━━ Exercise data
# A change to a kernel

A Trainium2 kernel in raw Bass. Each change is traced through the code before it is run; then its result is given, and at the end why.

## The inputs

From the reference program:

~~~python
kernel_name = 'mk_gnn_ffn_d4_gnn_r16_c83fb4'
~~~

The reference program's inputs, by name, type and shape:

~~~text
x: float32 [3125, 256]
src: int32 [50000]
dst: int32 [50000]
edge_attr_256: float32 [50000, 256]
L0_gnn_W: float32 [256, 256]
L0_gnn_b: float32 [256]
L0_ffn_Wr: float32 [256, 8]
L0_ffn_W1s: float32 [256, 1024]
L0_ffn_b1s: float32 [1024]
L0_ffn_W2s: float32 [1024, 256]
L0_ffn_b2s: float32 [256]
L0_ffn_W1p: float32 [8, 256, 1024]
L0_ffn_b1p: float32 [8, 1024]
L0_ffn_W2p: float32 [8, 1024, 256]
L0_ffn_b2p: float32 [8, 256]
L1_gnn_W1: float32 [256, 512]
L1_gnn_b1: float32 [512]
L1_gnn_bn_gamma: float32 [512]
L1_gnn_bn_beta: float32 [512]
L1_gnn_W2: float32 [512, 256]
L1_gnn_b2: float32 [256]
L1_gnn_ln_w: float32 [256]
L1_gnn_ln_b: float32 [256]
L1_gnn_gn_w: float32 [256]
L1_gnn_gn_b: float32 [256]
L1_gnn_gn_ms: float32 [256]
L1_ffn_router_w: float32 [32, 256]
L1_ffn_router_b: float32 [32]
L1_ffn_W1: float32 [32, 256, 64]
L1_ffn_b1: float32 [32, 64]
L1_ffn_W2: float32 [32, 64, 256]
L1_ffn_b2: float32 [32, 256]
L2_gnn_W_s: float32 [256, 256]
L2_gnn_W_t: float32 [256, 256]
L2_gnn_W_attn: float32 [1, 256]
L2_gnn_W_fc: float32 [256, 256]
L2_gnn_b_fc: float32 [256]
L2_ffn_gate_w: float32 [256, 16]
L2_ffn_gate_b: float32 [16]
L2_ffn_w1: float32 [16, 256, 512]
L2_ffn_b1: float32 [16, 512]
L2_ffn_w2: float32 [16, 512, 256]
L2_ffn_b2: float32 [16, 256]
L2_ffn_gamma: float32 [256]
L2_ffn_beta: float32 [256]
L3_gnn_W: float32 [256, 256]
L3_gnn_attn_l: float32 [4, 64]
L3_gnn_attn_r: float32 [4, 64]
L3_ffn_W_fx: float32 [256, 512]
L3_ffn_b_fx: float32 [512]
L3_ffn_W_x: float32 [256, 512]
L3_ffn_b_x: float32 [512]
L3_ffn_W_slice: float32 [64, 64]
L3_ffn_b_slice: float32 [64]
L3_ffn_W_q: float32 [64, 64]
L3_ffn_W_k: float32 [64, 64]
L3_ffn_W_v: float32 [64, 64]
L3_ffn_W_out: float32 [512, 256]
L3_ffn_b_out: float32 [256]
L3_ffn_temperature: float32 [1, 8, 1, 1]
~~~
━━━━
━━ Exercise data
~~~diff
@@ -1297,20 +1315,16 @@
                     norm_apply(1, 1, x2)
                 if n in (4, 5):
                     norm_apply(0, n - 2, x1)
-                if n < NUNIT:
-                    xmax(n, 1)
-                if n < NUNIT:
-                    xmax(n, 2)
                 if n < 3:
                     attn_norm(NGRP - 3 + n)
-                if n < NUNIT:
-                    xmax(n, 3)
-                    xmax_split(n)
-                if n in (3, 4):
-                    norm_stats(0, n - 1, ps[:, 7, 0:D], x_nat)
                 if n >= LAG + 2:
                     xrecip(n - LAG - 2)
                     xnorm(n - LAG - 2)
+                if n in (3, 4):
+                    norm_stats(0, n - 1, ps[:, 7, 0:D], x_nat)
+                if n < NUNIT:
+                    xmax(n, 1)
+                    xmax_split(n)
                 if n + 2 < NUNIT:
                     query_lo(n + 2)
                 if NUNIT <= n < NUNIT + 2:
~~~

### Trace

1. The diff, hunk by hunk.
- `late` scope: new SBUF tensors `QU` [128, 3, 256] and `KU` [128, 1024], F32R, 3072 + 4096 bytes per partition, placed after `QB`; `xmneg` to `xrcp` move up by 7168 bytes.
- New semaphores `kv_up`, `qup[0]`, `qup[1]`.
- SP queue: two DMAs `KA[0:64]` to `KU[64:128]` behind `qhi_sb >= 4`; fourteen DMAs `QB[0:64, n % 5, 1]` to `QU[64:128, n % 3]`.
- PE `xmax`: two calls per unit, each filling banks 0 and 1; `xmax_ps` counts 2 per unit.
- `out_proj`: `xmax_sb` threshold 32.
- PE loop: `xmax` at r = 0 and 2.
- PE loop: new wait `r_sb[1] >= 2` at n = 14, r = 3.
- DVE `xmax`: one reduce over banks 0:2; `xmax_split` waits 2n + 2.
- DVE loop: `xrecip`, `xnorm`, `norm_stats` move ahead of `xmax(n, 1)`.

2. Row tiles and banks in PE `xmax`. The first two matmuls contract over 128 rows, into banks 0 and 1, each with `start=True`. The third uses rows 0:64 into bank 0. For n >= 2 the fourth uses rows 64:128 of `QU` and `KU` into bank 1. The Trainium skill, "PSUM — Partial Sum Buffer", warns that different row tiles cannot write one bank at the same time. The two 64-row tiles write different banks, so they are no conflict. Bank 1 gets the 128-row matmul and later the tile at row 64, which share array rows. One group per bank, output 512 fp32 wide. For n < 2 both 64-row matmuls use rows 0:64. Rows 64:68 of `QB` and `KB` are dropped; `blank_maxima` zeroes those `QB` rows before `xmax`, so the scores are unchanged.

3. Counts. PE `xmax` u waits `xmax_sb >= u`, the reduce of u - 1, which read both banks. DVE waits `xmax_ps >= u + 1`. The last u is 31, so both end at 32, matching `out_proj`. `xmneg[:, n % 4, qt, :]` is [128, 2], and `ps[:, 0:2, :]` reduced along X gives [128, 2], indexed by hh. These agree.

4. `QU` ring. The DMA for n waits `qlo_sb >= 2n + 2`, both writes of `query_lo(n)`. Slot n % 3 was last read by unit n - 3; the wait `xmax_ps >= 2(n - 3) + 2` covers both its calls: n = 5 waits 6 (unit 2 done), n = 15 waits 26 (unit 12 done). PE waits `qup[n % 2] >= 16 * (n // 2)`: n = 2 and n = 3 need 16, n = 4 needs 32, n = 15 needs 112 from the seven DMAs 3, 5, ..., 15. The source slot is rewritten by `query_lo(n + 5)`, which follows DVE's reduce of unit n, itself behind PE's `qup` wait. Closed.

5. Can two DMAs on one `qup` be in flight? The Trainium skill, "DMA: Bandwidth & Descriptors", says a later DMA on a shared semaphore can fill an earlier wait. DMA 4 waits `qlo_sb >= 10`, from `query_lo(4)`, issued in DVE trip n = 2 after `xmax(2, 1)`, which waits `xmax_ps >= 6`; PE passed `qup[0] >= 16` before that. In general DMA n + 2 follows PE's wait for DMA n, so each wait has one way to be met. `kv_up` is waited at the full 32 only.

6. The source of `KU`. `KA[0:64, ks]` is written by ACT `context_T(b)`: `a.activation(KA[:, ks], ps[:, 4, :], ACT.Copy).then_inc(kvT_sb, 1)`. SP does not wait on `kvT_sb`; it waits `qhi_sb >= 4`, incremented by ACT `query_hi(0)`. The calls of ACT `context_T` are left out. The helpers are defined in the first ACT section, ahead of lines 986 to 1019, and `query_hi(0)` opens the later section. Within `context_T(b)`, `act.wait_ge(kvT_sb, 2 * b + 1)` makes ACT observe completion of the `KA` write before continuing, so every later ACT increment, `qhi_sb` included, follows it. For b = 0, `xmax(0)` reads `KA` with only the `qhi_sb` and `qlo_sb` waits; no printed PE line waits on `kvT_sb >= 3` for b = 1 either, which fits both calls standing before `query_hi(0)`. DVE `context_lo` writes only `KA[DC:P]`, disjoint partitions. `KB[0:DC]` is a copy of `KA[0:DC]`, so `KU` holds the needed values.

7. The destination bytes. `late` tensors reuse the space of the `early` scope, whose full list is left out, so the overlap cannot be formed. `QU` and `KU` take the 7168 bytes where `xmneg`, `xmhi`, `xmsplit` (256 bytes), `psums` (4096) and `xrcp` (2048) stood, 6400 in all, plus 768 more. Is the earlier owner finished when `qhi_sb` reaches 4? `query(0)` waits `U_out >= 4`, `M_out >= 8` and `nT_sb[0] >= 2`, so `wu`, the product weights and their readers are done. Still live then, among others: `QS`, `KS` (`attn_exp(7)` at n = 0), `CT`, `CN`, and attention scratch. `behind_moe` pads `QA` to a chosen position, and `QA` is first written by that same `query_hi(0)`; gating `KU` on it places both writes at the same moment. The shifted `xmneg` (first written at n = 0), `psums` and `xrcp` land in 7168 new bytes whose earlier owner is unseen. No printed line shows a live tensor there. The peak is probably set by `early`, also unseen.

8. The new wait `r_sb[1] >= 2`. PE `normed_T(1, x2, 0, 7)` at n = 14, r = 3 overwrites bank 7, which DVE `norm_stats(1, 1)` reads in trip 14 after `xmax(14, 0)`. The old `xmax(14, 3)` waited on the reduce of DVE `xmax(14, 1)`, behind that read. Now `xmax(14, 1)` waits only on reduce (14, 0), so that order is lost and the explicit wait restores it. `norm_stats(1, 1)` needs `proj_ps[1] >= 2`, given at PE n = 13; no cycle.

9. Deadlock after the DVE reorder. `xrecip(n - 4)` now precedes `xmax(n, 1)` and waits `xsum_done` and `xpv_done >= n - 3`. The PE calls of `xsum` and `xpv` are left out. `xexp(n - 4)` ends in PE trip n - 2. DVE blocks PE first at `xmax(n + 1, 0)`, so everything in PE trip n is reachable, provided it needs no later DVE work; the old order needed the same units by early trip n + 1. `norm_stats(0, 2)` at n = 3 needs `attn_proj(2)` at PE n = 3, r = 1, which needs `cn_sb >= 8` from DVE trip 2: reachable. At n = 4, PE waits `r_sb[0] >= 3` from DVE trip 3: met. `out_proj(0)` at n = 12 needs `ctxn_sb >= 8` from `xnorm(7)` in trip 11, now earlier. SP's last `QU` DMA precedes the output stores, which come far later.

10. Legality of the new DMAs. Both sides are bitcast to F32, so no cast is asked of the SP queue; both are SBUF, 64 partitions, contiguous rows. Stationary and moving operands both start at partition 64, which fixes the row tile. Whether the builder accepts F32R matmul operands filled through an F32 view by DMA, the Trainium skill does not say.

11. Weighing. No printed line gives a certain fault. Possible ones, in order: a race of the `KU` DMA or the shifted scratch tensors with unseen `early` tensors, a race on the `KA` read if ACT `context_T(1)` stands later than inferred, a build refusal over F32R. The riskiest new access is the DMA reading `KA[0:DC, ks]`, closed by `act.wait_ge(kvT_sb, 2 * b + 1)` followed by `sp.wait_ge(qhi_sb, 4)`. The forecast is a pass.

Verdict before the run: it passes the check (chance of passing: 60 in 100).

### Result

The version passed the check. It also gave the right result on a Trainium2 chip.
━━━━
━━ Exercise data
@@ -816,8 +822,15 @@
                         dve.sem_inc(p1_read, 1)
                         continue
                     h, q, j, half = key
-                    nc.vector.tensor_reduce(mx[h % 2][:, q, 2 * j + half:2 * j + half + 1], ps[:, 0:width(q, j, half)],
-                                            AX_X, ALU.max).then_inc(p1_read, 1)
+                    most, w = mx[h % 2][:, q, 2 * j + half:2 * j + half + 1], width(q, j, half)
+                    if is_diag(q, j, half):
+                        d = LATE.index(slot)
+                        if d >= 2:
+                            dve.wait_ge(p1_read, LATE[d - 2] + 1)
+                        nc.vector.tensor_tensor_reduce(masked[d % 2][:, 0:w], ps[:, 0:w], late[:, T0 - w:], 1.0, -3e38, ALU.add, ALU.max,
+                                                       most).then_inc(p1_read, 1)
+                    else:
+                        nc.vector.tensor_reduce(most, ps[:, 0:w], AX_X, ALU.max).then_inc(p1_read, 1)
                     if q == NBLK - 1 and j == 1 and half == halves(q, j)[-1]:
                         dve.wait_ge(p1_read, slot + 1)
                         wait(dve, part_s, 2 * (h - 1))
━━━━
> Exercise directions:
Copy each line from the records above that includes the string "scratch".

> Finished task:
7. The destination bytes. `late` tensors reuse the space of the `early` scope, whose full list is left out, so the overlap cannot be formed. `QU` and `KU` take the 7168 bytes where `xmneg`, `xmhi`, `xmsplit` (256 bytes), `psums` (4096) and `xrcp` (2048) stood, 6400 in all, plus 768 more. Is the earlier owner finished when `qhi_sb` reaches 4? `query(0)` waits `U_out >= 4`, `M_out >= 8` and `nT_sb[0] >= 2`, so `wu`, the product weights and their readers are done. Still live then, among others: `QS`, `KS` (`attn_exp(7)` at n = 0), `CT`, `CN`, and attention scratch. `behind_moe` pads `QA` to a chosen position, and `QA` is first written by that same `query_hi(0)`; gating `KU` on it places both writes at the same moment. The shifted `xmneg` (first written at n = 0), `psums` and `xrcp` land in 7168 new bytes whose earlier owner is unseen. No printed line shows a live tensor there. The peak is probably set by `early`, also unseen.
11. Weighing. No printed line gives a certain fault. Possible ones, in order: a race of the `KU` DMA or the shifted scratch tensors with unseen `early` tensors, a race on the `KA` read if ACT `context_T(1)` stands later than inferred, a build refusal over F32R. The riskiest new access is the DMA reading `KA[0:DC, ks]`, closed by `act.wait_ge(kvT_sb, 2 * b + 1)` followed by `sp.wait_ge(qhi_sb, 4)`. The forecast is a pass.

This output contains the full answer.